This episode commenced with a isolated photograph, arguably the most impactful ever snapped of a member of the monarchy.
Present was the Duke of York, with his arm around a teenage girl, while another individual beamed suggestively in the background.
Absent that image, shot at a party in 2001, who would have believed the allegations of a young woman who said she was transported across the Atlantic and forced to have cursory intimate contact with a individual of the monarchy?
A curious, indicative gesture by someone who had overtly stated to have never known about her, claimed he could not have had intimate contact with her, and yet handed over a substantial sum of his mother's funds to avert a protracted lawsuit.
Against this backdrop, conversations of the royal family acting swiftly to sever ties with Andrew are wide of the mark. This controversy has endured for the largest portion of 15 years since that image, and an additional snapshot of Andrew strolling congenially with a convicted sex offender came to light.
Travel were listed in official documents: private aircraft transfers from the estate to a sporting venue and back again in time for dining, chartered planes instead of scheduled services, all for the comfort of "Airmiles Andy".
Additionally the entitlement which expected subservience when he walked into a area or the profound obsession about his designations used on his correspondence in letters to his associates.
He managed to escape consequences while his matriarch, who inexplicably indulged him, was still alive. The Queen did at least strip him of official roles and honorary colonelcies in the consequence of his ill-fated and, as revealed, untruthful media appearance six years ago.
Merely in the last two weeks that events sped up, following the release of biographical works giving more troubling particulars of his actions and that of his companions.
Further disclosures have again exposed Andrew's thinking that he could get away with being untruthful about his relationship with a convicted criminal.
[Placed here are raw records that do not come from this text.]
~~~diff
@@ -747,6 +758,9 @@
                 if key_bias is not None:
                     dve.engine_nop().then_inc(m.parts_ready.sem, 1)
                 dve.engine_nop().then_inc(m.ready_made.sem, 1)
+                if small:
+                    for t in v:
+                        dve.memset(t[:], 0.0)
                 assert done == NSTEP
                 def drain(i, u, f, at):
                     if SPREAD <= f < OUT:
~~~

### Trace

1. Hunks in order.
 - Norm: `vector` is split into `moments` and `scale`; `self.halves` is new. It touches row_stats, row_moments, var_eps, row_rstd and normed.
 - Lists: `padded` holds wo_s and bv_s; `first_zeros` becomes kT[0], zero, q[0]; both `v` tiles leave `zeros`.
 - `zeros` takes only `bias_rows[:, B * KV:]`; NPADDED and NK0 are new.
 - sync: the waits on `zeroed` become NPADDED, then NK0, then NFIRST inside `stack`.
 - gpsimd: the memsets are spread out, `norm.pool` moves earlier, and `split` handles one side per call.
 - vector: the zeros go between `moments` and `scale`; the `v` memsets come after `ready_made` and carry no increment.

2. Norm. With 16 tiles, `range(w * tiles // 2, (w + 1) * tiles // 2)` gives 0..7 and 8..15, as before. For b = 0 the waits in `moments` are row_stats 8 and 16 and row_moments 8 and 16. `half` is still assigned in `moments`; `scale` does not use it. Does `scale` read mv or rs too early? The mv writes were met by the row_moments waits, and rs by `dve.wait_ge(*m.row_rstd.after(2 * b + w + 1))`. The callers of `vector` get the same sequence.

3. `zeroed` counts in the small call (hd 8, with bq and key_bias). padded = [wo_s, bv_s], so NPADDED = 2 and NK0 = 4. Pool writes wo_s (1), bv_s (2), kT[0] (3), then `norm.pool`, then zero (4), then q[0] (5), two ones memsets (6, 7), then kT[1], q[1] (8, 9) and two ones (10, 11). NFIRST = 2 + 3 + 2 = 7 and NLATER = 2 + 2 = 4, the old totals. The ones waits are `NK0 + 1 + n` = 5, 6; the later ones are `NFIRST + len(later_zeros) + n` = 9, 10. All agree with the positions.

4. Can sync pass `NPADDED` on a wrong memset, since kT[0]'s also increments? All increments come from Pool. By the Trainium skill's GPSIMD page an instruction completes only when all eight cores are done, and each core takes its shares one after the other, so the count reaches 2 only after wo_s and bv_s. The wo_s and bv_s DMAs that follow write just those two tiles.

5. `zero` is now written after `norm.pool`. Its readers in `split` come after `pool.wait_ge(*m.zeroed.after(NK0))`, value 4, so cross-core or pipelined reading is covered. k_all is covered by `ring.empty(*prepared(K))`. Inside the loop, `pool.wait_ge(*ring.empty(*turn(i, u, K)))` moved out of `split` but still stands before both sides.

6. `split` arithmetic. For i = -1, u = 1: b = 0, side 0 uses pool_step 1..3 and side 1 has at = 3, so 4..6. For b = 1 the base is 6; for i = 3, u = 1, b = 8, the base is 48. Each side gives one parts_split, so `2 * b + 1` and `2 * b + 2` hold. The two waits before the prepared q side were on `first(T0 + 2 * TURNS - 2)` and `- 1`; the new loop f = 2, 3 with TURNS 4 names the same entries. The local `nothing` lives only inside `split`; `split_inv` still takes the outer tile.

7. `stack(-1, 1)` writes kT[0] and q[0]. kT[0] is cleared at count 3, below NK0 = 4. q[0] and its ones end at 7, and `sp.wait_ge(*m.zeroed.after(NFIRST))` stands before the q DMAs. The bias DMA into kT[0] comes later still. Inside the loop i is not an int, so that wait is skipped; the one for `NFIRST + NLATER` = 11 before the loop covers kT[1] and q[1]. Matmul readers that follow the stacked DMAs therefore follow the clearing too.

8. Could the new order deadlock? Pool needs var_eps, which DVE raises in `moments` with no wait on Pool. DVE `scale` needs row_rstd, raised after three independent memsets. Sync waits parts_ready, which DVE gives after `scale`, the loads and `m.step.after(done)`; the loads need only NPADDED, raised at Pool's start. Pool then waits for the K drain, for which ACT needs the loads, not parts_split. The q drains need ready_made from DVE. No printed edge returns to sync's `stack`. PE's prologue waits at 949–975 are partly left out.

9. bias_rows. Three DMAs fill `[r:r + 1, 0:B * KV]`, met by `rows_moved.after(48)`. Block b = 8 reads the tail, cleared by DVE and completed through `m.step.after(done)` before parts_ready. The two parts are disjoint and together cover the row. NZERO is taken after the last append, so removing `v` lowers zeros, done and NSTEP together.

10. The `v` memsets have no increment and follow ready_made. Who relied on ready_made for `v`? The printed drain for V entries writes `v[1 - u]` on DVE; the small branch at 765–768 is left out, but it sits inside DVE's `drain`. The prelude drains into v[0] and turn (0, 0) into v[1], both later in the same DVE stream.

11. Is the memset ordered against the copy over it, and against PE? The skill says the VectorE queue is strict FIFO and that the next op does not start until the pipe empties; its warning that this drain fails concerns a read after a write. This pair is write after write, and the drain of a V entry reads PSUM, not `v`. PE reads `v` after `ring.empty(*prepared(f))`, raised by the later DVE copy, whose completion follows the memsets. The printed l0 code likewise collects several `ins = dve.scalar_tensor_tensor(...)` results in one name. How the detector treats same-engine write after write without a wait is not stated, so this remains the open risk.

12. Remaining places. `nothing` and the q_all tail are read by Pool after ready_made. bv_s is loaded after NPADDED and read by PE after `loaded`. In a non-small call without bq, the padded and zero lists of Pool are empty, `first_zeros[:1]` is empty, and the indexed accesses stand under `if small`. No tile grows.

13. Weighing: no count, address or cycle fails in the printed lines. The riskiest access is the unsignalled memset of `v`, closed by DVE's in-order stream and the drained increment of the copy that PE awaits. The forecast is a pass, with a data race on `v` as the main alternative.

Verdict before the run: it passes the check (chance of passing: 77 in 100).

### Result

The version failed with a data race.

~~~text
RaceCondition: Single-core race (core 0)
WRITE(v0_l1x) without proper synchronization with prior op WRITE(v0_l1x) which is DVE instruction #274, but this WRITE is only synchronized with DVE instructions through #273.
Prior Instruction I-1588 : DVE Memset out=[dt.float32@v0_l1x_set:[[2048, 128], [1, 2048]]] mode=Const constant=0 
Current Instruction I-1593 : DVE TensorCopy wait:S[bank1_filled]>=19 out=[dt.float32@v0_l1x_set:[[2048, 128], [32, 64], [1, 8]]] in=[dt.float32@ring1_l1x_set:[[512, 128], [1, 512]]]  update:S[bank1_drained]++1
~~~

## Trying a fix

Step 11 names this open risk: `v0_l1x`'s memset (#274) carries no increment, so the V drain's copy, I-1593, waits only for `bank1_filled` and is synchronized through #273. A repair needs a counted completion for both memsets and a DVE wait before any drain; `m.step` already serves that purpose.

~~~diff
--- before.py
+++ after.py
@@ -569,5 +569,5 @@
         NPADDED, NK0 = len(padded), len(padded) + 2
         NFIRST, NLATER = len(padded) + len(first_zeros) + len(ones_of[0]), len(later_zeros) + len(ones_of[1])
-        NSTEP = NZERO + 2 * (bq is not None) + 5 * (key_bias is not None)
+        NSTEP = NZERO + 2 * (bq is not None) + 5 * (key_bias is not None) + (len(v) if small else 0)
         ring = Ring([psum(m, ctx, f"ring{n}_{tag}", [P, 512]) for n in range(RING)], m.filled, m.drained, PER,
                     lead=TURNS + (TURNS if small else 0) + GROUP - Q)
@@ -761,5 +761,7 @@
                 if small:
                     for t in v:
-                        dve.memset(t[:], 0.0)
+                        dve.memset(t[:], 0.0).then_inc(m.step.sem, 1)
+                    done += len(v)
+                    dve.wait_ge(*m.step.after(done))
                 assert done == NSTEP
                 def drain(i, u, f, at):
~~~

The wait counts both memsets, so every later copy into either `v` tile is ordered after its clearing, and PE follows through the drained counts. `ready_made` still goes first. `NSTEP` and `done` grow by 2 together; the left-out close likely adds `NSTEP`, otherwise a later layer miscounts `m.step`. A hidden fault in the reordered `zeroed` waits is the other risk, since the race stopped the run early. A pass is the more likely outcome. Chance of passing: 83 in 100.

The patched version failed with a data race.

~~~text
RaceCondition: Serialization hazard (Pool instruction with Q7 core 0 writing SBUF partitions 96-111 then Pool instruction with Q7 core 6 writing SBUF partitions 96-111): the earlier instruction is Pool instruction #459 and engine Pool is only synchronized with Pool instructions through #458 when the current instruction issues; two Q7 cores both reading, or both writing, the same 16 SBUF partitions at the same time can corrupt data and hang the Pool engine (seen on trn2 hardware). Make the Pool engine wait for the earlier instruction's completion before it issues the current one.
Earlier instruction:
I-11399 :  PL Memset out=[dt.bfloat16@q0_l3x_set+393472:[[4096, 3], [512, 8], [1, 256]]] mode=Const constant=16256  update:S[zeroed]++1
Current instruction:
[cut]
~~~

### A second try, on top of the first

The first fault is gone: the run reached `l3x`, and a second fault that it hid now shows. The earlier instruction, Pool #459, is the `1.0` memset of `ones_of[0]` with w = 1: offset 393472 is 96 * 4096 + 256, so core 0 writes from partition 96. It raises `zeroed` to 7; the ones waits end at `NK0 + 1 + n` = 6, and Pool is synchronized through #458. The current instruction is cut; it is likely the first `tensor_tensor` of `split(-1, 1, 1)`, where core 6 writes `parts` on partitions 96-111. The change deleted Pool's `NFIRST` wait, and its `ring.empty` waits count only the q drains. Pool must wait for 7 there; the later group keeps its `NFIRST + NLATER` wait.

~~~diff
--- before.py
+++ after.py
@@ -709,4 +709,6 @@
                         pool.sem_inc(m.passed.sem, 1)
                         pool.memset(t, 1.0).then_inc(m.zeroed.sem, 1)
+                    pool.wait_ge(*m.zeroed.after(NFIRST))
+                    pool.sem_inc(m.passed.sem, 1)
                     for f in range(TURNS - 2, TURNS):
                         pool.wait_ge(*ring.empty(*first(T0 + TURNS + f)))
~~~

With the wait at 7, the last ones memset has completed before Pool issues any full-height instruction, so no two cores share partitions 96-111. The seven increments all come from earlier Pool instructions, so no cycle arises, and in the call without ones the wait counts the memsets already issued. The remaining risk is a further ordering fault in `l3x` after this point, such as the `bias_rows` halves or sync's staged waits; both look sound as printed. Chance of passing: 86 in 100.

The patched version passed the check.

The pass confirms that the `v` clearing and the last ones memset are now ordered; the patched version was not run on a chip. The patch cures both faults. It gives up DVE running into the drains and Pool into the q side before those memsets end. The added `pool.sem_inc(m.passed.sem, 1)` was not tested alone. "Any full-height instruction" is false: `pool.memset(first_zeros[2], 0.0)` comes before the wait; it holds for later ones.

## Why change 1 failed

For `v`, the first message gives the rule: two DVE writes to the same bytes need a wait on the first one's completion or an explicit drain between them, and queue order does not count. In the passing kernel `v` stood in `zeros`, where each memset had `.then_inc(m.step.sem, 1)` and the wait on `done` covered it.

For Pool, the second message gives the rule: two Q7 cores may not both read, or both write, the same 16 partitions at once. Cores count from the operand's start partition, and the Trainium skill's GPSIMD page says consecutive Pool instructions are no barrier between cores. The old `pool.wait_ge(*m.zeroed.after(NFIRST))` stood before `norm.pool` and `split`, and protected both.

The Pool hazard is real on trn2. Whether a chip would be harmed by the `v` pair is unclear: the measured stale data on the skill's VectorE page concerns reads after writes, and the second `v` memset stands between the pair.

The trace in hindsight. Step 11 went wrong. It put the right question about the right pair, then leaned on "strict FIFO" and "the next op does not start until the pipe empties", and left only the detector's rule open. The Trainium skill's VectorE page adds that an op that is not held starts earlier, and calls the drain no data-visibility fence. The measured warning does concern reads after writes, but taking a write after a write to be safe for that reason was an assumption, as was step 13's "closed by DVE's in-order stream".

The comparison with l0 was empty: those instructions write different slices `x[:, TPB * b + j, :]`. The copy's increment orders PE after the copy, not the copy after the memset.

People (and the press) were far more perceptive of the royal family. There was not a single person of any consequence to speak up for him, a outcome of all those years of arrogance.
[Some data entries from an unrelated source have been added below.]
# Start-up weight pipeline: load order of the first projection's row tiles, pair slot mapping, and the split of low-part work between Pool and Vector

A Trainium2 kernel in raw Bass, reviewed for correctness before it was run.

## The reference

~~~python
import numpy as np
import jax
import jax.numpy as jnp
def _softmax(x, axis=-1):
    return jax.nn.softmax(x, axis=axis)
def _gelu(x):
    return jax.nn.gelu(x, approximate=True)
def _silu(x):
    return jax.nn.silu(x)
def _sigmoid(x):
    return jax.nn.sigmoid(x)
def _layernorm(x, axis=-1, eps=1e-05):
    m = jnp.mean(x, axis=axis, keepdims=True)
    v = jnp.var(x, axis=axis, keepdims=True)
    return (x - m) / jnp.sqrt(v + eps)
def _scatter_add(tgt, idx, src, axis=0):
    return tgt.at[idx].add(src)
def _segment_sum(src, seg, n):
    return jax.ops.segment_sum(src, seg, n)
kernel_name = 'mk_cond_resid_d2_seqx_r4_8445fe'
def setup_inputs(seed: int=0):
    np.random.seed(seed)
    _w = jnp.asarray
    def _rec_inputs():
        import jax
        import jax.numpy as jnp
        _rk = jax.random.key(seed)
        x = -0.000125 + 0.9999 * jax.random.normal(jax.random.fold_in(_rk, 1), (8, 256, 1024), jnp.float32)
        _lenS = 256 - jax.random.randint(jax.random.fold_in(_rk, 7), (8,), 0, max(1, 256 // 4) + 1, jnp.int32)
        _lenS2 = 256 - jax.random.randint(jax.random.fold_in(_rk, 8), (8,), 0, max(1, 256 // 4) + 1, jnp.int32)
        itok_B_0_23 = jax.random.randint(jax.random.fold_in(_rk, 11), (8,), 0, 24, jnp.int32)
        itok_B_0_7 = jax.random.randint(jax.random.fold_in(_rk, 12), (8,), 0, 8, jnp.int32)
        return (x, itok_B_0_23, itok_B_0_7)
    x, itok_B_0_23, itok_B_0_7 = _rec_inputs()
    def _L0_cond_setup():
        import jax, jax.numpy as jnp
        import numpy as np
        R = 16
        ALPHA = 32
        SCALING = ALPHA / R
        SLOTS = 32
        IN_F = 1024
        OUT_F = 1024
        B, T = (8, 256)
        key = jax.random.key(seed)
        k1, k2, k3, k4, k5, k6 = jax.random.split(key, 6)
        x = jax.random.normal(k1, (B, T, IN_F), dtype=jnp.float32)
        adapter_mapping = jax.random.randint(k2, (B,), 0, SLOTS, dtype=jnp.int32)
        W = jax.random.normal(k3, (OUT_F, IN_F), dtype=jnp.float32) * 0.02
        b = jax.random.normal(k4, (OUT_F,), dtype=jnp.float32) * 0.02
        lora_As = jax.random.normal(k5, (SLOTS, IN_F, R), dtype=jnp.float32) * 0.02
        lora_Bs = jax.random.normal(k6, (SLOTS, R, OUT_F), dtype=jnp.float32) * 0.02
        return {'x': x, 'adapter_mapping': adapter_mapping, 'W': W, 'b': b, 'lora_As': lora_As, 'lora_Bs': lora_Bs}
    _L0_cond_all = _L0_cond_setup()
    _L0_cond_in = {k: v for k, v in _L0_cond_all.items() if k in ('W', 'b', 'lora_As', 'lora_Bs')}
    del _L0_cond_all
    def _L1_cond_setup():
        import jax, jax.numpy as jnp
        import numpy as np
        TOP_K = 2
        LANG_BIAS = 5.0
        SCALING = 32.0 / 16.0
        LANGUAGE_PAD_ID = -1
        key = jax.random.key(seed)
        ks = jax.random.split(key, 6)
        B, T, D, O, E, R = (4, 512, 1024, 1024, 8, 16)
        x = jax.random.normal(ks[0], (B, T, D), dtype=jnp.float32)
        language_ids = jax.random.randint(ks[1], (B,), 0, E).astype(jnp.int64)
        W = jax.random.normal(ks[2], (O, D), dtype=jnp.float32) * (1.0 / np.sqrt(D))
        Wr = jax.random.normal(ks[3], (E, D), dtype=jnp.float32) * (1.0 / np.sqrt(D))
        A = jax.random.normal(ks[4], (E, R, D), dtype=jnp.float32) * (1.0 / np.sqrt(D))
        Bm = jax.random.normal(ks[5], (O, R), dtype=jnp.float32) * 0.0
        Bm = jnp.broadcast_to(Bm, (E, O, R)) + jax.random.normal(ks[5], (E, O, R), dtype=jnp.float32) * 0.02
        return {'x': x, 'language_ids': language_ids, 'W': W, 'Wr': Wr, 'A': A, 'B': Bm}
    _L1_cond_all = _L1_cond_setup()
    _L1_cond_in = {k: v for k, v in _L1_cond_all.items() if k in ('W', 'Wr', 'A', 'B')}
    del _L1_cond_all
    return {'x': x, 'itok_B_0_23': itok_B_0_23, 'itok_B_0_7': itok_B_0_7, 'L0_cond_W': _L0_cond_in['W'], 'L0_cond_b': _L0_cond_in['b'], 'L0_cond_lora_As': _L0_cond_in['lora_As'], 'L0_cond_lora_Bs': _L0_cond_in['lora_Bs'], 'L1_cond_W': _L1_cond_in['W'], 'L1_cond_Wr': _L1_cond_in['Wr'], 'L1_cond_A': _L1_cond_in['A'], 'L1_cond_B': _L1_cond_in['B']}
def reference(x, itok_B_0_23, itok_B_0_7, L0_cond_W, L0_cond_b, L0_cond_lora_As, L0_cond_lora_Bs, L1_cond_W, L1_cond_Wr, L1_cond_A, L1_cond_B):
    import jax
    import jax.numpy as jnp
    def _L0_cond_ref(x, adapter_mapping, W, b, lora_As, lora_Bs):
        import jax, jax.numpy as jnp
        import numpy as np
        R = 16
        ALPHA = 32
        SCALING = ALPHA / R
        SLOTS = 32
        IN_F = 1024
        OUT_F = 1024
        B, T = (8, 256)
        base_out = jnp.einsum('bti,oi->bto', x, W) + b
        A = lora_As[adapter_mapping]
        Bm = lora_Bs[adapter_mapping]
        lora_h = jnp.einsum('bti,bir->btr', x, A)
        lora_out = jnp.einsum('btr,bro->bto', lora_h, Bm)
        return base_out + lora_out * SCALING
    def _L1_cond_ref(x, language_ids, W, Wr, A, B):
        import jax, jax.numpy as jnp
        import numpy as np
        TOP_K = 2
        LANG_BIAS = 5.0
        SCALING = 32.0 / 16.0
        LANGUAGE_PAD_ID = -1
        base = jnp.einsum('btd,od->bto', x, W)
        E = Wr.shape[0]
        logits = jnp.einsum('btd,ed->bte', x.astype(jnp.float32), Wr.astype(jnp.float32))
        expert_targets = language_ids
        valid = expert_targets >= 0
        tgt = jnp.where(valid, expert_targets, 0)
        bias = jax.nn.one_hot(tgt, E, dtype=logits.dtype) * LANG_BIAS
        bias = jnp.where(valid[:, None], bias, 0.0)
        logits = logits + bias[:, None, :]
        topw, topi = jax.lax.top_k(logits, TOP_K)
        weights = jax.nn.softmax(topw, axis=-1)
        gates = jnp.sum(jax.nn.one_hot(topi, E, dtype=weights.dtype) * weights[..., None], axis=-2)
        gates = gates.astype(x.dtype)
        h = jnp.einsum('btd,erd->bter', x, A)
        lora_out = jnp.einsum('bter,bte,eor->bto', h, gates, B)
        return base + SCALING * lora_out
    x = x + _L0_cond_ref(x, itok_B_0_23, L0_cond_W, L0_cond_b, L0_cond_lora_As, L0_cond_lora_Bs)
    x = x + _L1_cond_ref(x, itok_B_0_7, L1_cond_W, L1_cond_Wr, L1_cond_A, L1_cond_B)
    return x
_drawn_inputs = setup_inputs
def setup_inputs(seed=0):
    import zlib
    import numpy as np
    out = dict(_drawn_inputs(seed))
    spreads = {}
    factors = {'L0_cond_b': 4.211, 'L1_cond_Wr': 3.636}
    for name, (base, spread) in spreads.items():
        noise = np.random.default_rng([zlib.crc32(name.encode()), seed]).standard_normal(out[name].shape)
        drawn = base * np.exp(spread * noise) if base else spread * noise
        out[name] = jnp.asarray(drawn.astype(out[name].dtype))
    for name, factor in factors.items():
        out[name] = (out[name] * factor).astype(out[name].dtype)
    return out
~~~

The more astute royals recognized that. The primary concern is to transfer the institution, if not as previously at least whole and unblemished.
For generations the last 190 years trying to overcome the image of earlier rulers, demonstrating they are valuable, responsible and responsive to their subjects.
Andrew was putting all that in danger in an age when deference and discretion is no longer adequate.
Eventually, the notoriously uncertain sovereign was pressured further. There was no alternative. The palace had surrendered command of the narrative.
Now it is the loss of designations and the continued and life-long social disgrace that will hurt Andrew the most.
He is still a royal advisor, theoretically able to substitute for the king, and he is still in the succession to the monarchy, but none of these will actually come to pass.
Do individuals he meets still acknowledge him? Will they still make mistakes and call him Sir? Would they say Andrew,
Of course, he is not retiring to suburbia, but to the monarchy's vast property at a royal residence.
In that place, he will be furnished by the monarch with one of the estate properties and given some form of personal stipend.
It is not his former home, where he paid a token rent for more than 20 years, and Norfolk is a bit far, but even so it may not be far enough.
The situation continues. There are still files in the possession of American legislators to be made public.
Perhaps for the moment the reputational impact to the monarchy is contained. The narrative from the institution was evidently that the removal of designations was what the sovereign, and especially other senior monarchical figures, desired.
No more deception that Andrew was acting willingly. And, remarkably, the concise communication showed evidently that the institution were aligning with the complainant's account of occurrences.
Furthermore, for the premiere occasion they ultimately showed concern for the survivors: "These actions are considered essential, notwithstanding the reality that he continues to deny the claims against him."
In the end it is arrogance, self-interest and laziness that will destroy the crown. In his stupidity, self-gratification and greed, Andrew gives the impression never to have grasped that lesson.
Lena is a tech enthusiast and business strategist with a passion for digital innovation and entrepreneurship.